Munro pushed back on two points of the error discipline:

  • Silent -1 return on syscall failure. The initial patch mirrored calculate_tablespace_size()'s defensive pattern: return -1 (→ SQL NULL) rather than ereport. Munro argued this makes field debugging impossible, especially on Windows where without strace-equivalent tracing the user has no recourse. Berg looked more carefully and found calculate_tablespace_size actually does raise errors inside db_dir_size — it only tolerates a missing top-level directory. v4 switches to raising errors, exposing a real case: ERROR: could not statvfs directory ... Too many levels of symbolic links.

  • EINTR retry. Munro wondered if the statvfs call should loop on EINTR. Berg noted gnulib's coreutils df doesn't bother; Munro conceded that would require a filesystem that both sleeps in statvfs and ignores SA_RESTART, which is theoretical. Deferred until evidence arises.

  • Style: ! preferred over == false.

The Permissions Problem and the v5 psql Change

Once calculate_tablespace_avail raises real errors, \db+ becomes fragile for non-superusers. pg_tablespace_size has always had the same issue — a non-superuser lacking CREATE on pg_global gets an error from \db+. v5 fixes this at the psql layer by mirroring the access check inside the meta-command's query:

CASE WHEN dbsub.dattablespace = tblspc.oid
       OR has_tablespace_privilege(tblspc.oid, 'CREATE')
       OR pg_has_role('pg_read_all_stats', 'USAGE')
     THEN pg_size_pretty(pg_tablespace_avail(tblspc.oid))
     ELSE 'No Access' END

The three-way test (own default tablespace / CREATE privilege / pg_read_all_stats role) matches the existing authorization logic used elsewhere for pg_tablespace_size. Notably, pg_tablespace_size itself was not previously guarded in psql — v5 fixes both columns together. Berg also floated making the underlying functions return NULL on insufficient permissions instead of erroring, which would be a broader behavioral change and was not adopted.

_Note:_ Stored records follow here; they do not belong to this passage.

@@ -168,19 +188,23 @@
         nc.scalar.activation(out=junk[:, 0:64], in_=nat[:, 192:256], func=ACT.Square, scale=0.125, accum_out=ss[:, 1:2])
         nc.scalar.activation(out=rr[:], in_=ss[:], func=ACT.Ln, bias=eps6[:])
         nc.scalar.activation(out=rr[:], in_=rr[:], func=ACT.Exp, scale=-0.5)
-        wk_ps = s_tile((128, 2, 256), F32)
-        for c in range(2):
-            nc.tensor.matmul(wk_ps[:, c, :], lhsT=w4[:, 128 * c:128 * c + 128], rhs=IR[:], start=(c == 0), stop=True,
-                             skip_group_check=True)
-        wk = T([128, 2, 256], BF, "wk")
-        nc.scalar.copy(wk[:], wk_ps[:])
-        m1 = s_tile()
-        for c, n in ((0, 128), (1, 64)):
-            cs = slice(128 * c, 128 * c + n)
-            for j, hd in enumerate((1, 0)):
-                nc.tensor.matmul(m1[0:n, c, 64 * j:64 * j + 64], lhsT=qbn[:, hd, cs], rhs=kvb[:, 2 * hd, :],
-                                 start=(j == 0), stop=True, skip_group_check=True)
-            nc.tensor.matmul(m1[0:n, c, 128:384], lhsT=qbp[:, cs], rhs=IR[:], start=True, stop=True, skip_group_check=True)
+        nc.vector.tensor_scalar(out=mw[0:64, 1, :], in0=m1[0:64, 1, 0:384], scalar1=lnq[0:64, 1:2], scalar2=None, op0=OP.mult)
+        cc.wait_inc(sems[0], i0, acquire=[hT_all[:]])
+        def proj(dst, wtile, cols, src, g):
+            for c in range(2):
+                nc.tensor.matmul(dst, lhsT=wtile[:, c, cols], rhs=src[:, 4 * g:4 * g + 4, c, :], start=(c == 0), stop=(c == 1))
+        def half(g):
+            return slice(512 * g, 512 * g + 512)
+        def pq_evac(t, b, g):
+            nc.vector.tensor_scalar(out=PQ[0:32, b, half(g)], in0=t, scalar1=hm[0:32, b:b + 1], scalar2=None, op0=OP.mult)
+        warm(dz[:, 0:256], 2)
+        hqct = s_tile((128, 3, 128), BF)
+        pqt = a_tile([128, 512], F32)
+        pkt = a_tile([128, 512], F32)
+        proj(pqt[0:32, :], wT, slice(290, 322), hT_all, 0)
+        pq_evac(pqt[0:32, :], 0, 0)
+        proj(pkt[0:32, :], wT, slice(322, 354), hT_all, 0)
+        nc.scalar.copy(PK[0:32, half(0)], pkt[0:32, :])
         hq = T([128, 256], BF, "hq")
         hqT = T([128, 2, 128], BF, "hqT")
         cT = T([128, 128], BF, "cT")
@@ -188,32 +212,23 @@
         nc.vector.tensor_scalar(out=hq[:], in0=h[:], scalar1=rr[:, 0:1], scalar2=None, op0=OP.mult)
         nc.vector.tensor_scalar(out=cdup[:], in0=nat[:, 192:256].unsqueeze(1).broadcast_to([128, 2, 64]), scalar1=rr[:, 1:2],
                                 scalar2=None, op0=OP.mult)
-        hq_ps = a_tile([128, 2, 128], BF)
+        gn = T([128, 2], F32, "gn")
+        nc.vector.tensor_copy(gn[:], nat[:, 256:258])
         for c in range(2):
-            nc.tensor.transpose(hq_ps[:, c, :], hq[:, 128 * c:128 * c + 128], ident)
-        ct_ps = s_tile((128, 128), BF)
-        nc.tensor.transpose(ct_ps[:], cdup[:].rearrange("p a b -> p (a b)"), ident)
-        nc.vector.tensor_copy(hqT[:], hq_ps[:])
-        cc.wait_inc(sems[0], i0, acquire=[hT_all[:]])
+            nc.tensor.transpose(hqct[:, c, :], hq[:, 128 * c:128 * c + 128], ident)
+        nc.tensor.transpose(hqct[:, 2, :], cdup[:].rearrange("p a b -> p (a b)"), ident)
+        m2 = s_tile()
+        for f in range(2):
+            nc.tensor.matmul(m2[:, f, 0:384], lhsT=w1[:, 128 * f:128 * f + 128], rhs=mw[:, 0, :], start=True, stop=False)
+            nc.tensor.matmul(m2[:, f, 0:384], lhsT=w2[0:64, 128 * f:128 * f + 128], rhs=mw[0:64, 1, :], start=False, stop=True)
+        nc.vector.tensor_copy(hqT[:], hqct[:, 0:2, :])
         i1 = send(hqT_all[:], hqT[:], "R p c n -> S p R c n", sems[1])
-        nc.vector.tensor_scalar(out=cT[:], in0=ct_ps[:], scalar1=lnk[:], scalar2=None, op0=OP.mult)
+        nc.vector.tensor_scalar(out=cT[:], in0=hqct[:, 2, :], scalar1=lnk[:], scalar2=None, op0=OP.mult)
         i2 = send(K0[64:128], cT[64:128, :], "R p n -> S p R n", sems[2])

Open Design Question: pg_wal

Berg's followup proposal is architecturally more interesting. pg_wal frequently lives on a dedicated volume (different IO characteristics, crash-safety concerns) but is not a tablespace — it's not in pg_tablespace, has no OID, and get_tablespace_location knows nothing about it. Three options on the table:

  1. Synthetic pg_wal row in pg_tablespace with a reserved WALTABLESPACE_OID. Cleanest from the user's perspective — \db+ "just works" — but requires defensive checks anywhere tablespace OIDs flow into DDL (CREATE TABLE ... TABLESPACE, ALTER TABLE SET TABLESPACE, pg_class.reltablespace, etc.). The blast radius is large.
  2. Dedicated pg_wal_size() / pg_wal_avail() functions. Minimal invasiveness, but users must know to call a different function, and \db+ would need a separate UNION branch.
  3. Reserved OID recognized only by the three introspection functions (get_tablespace_location, pg_tablespace_size, pg_tablespace_avail) without a catalog row. A middle ground — avoids catalog pollution and DDL-path defensive checks, but is a slight abstraction leak.

Berg leans between (2) and (3). This is unresolved in the thread.

Significance

The patch itself is small but hits a real gap. The technical core is almost entirely about (a) picking the right portable syscall and the right field within its result struct, and (b) getting the error/permission surface right so \db+ remains usable for non-superusers. Munro's review has mostly converged toward commit ("go for it, call statvfs and don't worry"). The pg_wal follow-up is where the more interesting design work remains.